BB:** Armstead I think is a very experienced linebacker. He is a guy that sniffs out plays quickly, the counters, the reverses, the screens, the draws, those kinds of things. It is hard to get him on that stuff. Trotter is a physical inside linebacker. He is, I would say, a typical mic, a good mic, that plays with a lot of power and has pretty good range on the outside plays. It is a very good linebacking group.

**Q: What are the advantages of using Arrington off the line of scrimmage on third down as opposed to the way the use the linemen?

BB:** When you say off the line of scrimmage…

**Q: Obviously they put him as a rush end, I believe.

BB:** He rushes a lot.

**Q: Is it just an unpredictability thing?
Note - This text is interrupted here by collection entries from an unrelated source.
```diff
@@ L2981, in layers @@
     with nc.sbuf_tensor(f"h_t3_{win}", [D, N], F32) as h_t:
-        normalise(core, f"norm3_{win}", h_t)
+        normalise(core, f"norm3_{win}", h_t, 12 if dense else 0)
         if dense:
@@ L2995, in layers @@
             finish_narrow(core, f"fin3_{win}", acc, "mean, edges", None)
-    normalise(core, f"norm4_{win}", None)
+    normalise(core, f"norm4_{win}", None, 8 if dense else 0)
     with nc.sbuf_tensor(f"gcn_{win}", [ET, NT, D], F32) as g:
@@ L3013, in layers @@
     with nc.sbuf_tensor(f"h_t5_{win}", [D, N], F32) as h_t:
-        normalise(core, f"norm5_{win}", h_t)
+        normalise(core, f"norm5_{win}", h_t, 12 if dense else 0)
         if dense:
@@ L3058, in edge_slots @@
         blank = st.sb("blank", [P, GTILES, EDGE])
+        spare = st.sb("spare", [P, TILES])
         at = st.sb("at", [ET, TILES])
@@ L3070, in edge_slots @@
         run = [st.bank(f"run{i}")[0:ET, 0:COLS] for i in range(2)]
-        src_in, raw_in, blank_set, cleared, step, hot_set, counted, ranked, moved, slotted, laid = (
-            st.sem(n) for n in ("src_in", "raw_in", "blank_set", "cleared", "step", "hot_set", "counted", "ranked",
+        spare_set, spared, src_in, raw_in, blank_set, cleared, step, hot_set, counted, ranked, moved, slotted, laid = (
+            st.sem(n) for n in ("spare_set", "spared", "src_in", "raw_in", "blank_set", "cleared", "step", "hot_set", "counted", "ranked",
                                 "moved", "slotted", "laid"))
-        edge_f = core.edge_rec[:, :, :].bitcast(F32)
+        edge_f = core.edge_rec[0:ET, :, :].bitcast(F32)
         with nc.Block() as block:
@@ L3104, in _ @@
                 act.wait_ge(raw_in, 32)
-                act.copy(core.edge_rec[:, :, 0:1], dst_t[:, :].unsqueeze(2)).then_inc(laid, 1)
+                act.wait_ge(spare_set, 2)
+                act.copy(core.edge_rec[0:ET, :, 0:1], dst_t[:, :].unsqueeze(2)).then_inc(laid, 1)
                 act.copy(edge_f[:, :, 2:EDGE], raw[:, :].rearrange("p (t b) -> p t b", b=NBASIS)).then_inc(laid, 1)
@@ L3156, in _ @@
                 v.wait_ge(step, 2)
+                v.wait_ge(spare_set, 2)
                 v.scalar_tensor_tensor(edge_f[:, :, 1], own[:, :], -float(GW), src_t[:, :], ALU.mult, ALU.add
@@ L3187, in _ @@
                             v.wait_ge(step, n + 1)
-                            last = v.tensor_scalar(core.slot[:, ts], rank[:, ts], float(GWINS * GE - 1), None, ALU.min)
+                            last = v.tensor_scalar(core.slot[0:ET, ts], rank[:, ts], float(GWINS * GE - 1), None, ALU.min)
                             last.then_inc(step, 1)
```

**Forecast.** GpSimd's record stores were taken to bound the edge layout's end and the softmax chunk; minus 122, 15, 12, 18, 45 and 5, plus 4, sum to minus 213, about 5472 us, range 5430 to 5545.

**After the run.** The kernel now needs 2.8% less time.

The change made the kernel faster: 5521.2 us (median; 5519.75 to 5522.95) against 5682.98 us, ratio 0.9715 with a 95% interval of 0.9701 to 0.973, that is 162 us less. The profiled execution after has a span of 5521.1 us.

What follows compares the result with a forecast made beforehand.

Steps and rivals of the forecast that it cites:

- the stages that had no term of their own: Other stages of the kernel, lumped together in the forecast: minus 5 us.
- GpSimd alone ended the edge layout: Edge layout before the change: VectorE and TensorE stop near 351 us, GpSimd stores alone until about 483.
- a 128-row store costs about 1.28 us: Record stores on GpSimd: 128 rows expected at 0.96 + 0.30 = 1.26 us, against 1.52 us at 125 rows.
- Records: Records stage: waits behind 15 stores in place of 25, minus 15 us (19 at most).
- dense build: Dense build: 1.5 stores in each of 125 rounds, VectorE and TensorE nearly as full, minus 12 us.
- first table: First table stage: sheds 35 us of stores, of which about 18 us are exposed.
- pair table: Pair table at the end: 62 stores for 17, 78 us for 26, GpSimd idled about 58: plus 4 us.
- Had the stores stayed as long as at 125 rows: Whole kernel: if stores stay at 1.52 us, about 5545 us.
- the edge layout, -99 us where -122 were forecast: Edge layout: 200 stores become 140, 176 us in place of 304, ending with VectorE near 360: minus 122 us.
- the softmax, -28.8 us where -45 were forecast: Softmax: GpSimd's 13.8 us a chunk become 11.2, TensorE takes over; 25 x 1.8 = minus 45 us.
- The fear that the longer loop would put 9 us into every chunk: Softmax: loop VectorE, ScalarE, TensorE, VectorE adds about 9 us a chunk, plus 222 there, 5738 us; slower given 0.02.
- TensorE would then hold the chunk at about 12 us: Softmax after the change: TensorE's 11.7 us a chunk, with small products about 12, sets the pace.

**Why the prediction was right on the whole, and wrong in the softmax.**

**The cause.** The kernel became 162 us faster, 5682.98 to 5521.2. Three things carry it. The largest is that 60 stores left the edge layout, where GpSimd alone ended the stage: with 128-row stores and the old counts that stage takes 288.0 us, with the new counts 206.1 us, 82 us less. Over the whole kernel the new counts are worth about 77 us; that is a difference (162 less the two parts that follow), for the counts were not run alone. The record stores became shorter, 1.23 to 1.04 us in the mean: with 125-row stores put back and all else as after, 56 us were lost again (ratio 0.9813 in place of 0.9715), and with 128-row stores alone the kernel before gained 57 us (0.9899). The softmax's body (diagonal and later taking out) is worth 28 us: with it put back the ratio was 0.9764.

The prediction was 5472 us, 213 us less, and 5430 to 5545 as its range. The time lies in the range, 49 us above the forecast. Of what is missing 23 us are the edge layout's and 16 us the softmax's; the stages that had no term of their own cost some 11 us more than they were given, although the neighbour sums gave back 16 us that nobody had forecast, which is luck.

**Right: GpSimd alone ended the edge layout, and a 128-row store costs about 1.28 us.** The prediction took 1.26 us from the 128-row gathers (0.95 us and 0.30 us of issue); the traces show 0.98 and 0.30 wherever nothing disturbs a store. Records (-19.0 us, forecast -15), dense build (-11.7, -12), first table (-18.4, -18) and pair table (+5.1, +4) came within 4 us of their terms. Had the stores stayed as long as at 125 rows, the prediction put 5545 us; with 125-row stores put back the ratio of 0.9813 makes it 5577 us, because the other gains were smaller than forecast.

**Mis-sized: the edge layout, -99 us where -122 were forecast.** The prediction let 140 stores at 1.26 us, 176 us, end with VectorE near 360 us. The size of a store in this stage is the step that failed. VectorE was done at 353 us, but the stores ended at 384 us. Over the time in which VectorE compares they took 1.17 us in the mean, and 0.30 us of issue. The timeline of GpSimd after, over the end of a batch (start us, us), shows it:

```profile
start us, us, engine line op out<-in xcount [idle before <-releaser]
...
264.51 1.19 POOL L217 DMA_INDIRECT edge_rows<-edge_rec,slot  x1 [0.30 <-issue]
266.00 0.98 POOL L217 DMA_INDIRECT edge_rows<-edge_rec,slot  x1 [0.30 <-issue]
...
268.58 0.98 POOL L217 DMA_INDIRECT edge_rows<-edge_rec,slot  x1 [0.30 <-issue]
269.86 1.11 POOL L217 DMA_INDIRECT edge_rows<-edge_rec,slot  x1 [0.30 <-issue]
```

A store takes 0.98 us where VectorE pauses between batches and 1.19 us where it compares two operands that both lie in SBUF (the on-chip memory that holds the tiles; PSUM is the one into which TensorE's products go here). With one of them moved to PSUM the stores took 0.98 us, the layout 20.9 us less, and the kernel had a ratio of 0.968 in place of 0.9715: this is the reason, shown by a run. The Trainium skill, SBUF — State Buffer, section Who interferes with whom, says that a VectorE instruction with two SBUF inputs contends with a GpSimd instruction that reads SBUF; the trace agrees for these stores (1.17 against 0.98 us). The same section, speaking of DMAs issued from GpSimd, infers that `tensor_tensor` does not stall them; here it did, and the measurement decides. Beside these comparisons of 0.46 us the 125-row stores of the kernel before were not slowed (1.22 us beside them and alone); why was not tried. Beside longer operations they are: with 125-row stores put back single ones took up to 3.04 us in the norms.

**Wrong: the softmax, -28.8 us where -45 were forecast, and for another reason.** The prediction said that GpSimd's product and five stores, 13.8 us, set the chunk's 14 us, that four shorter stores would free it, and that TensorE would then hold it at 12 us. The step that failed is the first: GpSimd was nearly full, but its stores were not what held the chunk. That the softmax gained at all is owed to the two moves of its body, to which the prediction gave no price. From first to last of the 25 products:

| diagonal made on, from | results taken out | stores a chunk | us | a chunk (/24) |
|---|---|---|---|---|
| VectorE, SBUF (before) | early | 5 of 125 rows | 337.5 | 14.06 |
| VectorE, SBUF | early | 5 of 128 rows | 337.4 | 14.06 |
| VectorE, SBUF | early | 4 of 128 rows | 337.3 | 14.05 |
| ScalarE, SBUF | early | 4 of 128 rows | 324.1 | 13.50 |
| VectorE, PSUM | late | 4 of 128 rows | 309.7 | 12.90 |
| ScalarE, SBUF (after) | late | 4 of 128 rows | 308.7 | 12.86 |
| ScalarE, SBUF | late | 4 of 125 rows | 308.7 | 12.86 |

BB:** Let's say if you treat him as a fourth down linemen. So they have three linemen and you treat him as the fourth guy so you assign an offensive lineman to him. He drops into coverage then really you have got one of your offensive lineman blocking air and then somebody else is coming somewhere else that is going to either force one of your backs to stay in or they are going to be able to somehow penetrate into the pocket because you have got more of your line working in his direction. So you are relatively softer somewhere else. The advantages of doing that is to try to draw the protection one way and then hit it somewhere else. Then if you don't slide your protection that way and then they bring them, you are mismatched over there. So you are into a little bit of a guessing game. Defensively, that is the one big transition that we have seen in professional football over the last 10 years. There was a point and time were most teams played a 4-3 and the four linemen who rushed always rushed and the seven people who covered always covered. If one of them rushed, then it was a blitz. That was just pretty straightforward. Whereas now you have defensive linemen and 3-4 schemes and 2-5 schemes and all of those kinds of things, and you have multiple people dropping into coverage so instead of the quarterback just having to read seven guys, now there may be nine sometimes 10 potential players that can go into coverage. That is a whole different thing for the quarterbacks. Some of that has lead to the spread offenses both in college and professional football. So where you least force the people who are in coverage to get out there and cover and you can at least identify who they are and then read them from there. It's a lot different reading eight or nine guys than it is compared to reading seven believe it or not. It is a big difference. What you gain from using a guy who has multiple skills like that is to keep the offense honest and keep him from just loading up on him and when you do that then that opens up something for somebody else.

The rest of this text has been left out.